Владимир лихорадочно соображал, откуда этот старый немец знает о символе Соломона, об их закрытой организации, ведь не зря же отец придумал фонд, прикрывающий цели деятельности ордена по восстановлению истинной истории. Возможно, отец оказался прав, предупреждая его о попытках провокации, а в лице фон Зиллерманна он столкнулся с проявлением одной из противодействующих сил.
– Вам не стоит переживать, Владимир. В разрастающейся новой волне атаки запада на возрождающуюся Россию, я на вашей стороне. – Лицо Зиллерманна очертилось решительностью. – Мне не много осталось жить на этом свете, поэтому я решил приоткрыть хранителям еще одну тайну, а в этом доме вам нечего опасаться, пока я жив.
В гостиной воцарилось молчание, слышен был негромкий стук качающегося маятника. Владимир размышлял над словами хозяина дома и о секрете, что решил приоткрыть для сына верховного хранителя артефакта. Тишину разрушила какофония звуков из громыхавшей акустической системы на крыше микроавтобуса, пронесшегося вниз по улице. Задремавший за рулем Андрей заснул в ожидании охраняемой персоны, а Василий поглядывал по сторонам по ощущениям чего-то невероятного.
– Маркус, где мой дневник, что я тебе утром отдал? – Старик протянул левую руку вперед, помощник отошел от своего поста, встал рядом с хозяином, вытащил из внутреннего кармана тетрадь, свернутую в рулон, и вложил в сухонькую руку.
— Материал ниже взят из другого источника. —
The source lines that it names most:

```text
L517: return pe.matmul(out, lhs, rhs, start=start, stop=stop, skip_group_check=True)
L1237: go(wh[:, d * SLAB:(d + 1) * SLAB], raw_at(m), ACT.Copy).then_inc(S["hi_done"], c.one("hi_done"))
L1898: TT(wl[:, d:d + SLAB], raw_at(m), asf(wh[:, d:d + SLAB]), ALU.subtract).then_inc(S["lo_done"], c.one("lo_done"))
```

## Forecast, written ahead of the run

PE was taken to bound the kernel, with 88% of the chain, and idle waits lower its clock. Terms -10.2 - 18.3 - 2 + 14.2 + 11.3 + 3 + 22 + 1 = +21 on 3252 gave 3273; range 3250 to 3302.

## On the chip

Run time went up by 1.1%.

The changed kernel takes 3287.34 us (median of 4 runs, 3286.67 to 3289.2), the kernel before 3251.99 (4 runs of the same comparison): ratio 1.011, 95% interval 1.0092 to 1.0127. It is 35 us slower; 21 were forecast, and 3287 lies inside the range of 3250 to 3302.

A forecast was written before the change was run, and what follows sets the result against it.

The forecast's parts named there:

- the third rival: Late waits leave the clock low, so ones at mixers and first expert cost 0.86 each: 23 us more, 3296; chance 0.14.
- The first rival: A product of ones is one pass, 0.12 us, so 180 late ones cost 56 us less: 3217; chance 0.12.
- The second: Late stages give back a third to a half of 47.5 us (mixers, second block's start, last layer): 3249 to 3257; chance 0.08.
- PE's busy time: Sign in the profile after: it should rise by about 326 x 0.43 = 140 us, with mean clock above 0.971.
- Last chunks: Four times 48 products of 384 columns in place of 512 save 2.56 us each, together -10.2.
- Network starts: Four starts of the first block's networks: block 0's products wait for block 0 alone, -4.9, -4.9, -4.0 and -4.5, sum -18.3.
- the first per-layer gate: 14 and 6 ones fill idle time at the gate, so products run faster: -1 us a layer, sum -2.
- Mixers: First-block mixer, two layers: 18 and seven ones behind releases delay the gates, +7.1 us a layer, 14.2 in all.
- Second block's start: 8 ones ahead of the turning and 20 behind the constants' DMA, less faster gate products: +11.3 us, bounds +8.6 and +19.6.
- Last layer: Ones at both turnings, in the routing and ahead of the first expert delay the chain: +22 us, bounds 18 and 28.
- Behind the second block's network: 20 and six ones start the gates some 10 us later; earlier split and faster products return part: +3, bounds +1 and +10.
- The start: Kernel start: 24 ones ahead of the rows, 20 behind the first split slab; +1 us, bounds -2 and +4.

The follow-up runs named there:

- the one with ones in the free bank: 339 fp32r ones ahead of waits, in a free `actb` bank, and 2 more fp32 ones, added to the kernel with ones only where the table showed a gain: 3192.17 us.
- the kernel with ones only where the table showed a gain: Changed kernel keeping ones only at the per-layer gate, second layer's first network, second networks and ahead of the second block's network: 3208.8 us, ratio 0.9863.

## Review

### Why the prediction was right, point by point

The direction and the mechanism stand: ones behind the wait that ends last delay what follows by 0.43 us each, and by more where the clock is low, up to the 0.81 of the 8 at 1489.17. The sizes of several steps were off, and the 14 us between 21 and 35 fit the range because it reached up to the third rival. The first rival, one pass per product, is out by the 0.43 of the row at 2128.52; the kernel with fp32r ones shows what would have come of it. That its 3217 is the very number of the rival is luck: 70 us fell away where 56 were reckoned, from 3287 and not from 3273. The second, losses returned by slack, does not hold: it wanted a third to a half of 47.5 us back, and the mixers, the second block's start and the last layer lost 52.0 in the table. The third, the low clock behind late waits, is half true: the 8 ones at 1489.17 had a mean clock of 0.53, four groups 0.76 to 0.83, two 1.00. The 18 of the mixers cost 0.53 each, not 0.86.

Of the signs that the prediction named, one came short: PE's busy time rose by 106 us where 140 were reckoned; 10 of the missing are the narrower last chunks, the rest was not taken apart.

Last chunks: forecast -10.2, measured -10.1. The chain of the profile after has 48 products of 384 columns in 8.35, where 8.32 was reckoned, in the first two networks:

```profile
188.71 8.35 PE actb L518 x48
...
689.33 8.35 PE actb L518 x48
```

Дневник исходно задуман для хранения в тубе, Зиллерманн отстегнул с фиксирующей кнопки кожаный хлястик и рулон развернулся, а старик принялся листать свой дневник с обложкой, обтянутой темно коричневой кожей.
– Что же в этом дневнике вы записывали? – Нетерпеливо поинтересовался гость.
– Этот дневник мне подарил отец в тот трагический день моего тринадцатилетия, – все время в годы войны я скрытно записывал все, что происходило со мной и моим дядей Лотаром. – Фон Зиллерманн листал страницы старого дневника пока не нашел между ними какой-то листок. – Ваш ученый-геолог из Омска Алексей Фомич Елизаров в экспедиции 1938 года по поиску редких металлов в тайге обнаружил случайно заброшенный почти разрушенный зиккурат – святилище древних ариев и после раскопок обнаружил три странных предмета.